- Opening Delimiter -
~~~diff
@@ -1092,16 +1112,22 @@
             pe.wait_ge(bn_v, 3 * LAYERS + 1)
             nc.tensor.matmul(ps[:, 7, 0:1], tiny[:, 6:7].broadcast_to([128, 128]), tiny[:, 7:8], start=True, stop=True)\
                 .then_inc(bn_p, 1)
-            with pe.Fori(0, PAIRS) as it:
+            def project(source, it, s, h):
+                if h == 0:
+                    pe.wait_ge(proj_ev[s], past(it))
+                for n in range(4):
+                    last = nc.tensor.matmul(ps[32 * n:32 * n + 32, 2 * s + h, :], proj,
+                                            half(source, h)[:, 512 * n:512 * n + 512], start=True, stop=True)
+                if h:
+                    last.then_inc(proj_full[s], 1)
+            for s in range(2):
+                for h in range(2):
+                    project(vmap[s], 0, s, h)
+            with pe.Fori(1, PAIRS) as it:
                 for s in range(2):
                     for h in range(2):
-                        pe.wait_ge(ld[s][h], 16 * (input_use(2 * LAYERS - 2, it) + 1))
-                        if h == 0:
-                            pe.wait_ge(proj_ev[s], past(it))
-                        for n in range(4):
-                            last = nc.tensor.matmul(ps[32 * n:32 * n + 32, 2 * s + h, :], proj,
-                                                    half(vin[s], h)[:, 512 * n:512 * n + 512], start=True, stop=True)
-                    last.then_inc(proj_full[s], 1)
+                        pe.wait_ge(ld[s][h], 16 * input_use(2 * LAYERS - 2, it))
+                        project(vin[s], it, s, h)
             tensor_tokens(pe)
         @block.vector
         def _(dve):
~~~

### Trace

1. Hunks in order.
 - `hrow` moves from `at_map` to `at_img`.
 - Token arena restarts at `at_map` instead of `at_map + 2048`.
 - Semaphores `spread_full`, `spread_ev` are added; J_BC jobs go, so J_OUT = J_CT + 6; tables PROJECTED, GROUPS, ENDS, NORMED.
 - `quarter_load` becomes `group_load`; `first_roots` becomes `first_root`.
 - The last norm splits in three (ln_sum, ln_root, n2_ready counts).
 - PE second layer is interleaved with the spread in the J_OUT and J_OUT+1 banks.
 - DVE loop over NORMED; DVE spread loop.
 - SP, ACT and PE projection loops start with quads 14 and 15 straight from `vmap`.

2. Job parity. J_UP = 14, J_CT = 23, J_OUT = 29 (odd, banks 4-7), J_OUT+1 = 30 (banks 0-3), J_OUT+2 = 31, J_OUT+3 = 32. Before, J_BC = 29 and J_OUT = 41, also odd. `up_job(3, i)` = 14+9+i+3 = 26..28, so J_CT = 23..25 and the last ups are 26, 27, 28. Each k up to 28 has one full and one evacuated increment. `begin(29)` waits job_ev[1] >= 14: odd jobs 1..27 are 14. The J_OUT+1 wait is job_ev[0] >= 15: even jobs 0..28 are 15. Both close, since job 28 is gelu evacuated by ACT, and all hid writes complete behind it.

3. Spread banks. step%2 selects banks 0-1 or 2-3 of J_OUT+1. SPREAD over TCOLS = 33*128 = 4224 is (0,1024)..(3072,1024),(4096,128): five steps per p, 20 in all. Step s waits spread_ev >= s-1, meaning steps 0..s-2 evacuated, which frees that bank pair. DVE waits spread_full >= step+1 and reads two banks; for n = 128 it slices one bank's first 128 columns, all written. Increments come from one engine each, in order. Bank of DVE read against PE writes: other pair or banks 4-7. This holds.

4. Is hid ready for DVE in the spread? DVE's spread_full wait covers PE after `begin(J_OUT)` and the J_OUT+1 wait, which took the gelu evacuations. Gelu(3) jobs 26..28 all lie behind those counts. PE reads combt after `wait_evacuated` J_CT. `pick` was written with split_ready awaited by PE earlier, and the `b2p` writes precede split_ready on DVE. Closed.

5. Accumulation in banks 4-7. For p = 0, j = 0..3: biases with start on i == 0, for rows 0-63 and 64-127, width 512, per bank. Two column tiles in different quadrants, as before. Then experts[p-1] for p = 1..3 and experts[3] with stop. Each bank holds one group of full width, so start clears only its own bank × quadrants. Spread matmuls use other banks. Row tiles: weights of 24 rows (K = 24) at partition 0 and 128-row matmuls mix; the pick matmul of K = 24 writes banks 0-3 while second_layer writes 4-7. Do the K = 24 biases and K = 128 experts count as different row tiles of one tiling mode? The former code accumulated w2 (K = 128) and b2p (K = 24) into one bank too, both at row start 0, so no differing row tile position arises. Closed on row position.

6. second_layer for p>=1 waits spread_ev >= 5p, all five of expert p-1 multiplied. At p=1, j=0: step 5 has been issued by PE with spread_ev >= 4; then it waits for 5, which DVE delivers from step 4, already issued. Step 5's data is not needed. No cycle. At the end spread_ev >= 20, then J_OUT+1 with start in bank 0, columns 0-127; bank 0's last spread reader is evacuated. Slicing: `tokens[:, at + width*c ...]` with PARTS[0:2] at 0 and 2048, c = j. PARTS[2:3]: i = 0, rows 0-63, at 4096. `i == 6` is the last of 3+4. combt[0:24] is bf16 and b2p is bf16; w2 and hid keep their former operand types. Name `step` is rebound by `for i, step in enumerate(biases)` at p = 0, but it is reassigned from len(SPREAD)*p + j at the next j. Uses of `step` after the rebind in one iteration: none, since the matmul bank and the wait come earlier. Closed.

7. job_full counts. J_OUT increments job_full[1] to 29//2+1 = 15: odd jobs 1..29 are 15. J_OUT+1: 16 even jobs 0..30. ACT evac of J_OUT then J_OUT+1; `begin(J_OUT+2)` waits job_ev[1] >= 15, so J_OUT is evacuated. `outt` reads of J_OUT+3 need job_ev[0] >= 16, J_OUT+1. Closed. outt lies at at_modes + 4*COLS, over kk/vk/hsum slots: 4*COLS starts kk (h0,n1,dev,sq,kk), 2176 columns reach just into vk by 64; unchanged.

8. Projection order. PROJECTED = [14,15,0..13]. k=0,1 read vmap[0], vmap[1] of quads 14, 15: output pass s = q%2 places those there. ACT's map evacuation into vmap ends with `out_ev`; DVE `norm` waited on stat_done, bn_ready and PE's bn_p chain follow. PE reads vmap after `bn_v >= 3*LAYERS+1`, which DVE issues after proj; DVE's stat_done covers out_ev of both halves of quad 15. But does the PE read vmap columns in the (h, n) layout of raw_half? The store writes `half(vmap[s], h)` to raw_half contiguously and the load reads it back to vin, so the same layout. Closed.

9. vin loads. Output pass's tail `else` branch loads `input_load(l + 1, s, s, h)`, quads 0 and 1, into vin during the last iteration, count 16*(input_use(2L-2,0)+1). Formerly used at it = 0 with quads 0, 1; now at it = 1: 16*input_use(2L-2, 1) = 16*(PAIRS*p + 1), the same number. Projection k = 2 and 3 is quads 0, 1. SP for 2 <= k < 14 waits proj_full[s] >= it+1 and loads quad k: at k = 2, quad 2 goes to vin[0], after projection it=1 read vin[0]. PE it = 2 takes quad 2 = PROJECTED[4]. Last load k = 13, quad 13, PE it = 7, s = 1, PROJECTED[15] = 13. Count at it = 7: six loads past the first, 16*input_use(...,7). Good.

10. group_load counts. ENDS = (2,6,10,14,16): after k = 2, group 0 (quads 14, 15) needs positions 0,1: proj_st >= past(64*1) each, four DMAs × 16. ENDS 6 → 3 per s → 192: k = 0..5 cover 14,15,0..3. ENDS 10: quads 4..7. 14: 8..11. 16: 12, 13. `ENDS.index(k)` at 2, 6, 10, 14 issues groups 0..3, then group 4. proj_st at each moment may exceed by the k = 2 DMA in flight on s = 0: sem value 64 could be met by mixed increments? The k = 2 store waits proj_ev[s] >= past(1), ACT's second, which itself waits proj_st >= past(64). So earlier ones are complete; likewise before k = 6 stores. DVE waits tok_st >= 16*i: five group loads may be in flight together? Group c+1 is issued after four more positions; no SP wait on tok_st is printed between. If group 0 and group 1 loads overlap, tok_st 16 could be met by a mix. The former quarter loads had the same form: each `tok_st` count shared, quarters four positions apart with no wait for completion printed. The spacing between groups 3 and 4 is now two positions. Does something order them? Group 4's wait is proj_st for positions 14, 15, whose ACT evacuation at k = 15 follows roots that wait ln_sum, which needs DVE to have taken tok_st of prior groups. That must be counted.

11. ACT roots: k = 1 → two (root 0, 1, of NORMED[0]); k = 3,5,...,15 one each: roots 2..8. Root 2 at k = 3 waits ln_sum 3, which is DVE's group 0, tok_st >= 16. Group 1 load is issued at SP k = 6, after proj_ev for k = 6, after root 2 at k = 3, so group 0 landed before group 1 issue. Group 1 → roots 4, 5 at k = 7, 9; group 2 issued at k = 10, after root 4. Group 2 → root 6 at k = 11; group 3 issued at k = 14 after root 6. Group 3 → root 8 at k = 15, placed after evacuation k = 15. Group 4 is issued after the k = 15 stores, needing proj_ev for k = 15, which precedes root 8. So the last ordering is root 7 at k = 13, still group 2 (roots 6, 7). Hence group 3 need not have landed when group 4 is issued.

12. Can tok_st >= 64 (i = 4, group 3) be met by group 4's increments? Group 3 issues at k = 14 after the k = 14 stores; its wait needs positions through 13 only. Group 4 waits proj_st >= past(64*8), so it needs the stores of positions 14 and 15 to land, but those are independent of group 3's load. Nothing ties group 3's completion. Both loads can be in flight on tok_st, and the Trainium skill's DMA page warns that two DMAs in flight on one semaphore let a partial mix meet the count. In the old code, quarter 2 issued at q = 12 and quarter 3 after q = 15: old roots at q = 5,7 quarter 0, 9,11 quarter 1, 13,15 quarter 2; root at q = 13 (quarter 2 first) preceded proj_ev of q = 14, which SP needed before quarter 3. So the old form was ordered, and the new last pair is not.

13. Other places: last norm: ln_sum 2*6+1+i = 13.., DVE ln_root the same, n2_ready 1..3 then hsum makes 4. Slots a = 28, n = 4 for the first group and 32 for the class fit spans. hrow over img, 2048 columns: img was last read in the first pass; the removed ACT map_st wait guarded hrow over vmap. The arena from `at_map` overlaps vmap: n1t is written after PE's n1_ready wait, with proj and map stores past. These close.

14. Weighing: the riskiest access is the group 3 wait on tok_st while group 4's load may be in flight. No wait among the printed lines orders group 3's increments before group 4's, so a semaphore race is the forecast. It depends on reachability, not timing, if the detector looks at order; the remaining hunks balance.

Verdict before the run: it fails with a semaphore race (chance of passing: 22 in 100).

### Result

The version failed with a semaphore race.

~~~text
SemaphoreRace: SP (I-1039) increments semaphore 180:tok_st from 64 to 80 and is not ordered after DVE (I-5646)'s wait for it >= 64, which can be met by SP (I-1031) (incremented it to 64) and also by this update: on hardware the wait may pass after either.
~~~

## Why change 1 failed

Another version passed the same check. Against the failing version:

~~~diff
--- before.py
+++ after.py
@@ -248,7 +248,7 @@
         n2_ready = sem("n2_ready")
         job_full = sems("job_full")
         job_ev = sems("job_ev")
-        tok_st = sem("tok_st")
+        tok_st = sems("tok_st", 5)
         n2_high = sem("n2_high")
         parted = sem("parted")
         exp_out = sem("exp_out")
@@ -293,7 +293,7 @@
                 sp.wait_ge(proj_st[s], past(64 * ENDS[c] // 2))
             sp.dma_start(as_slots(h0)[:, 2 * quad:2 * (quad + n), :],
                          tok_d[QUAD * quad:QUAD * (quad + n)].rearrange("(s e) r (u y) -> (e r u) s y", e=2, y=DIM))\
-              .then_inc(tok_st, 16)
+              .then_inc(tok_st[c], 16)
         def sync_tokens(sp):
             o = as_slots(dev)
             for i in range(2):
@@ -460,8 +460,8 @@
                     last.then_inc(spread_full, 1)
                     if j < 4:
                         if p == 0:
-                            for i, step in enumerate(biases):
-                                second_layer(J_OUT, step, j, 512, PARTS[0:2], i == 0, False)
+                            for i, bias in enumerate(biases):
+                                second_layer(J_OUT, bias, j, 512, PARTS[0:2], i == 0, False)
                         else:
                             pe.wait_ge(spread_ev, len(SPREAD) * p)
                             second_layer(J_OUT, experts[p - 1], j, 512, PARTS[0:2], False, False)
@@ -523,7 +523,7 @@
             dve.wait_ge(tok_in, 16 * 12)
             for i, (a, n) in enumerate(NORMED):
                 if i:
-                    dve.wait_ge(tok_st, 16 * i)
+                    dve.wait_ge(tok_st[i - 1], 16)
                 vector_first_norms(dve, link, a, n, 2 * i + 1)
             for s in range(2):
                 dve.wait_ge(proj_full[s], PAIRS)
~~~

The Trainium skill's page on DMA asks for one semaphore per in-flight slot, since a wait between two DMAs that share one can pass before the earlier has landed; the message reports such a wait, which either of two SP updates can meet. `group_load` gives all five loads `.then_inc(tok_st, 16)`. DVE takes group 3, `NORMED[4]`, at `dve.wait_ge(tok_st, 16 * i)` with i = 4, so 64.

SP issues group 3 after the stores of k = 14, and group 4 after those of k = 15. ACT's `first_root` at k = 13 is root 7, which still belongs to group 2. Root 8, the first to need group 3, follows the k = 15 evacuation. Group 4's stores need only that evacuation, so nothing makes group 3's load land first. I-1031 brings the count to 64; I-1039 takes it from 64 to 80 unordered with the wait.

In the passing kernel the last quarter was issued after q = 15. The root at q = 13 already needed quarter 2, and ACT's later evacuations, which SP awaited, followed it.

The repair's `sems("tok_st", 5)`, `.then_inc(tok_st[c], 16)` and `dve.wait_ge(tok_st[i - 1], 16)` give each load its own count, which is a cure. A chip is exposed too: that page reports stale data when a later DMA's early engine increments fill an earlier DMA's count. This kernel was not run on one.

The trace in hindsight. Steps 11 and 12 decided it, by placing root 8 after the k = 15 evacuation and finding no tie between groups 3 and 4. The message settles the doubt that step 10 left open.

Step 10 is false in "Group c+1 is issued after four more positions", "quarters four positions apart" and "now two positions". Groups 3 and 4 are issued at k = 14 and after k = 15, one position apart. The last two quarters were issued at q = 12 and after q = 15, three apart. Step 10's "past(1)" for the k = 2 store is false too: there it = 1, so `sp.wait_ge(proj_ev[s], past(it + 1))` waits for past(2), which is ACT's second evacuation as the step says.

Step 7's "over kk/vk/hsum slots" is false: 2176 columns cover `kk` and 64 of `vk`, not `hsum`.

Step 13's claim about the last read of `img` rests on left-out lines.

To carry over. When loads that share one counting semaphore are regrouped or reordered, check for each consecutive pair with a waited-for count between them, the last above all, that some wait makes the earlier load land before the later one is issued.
- Closing Delimiter -
[Action item]: Output only an exact transcription of the lines above from the one with "- The last norm" up to and including the one with "- SP, ACT and".

[Finished task]:
 - The last norm splits in three (ln_sum, ln_root, n2_ready counts).
 - PE second layer is interleaved with the spread in the J_OUT and J_OUT+1 banks.
 - DVE loop over NORMED; DVE spread loop.
 - SP, ACT and PE projection loops start with quads 14 and 15 straight from `vmap`.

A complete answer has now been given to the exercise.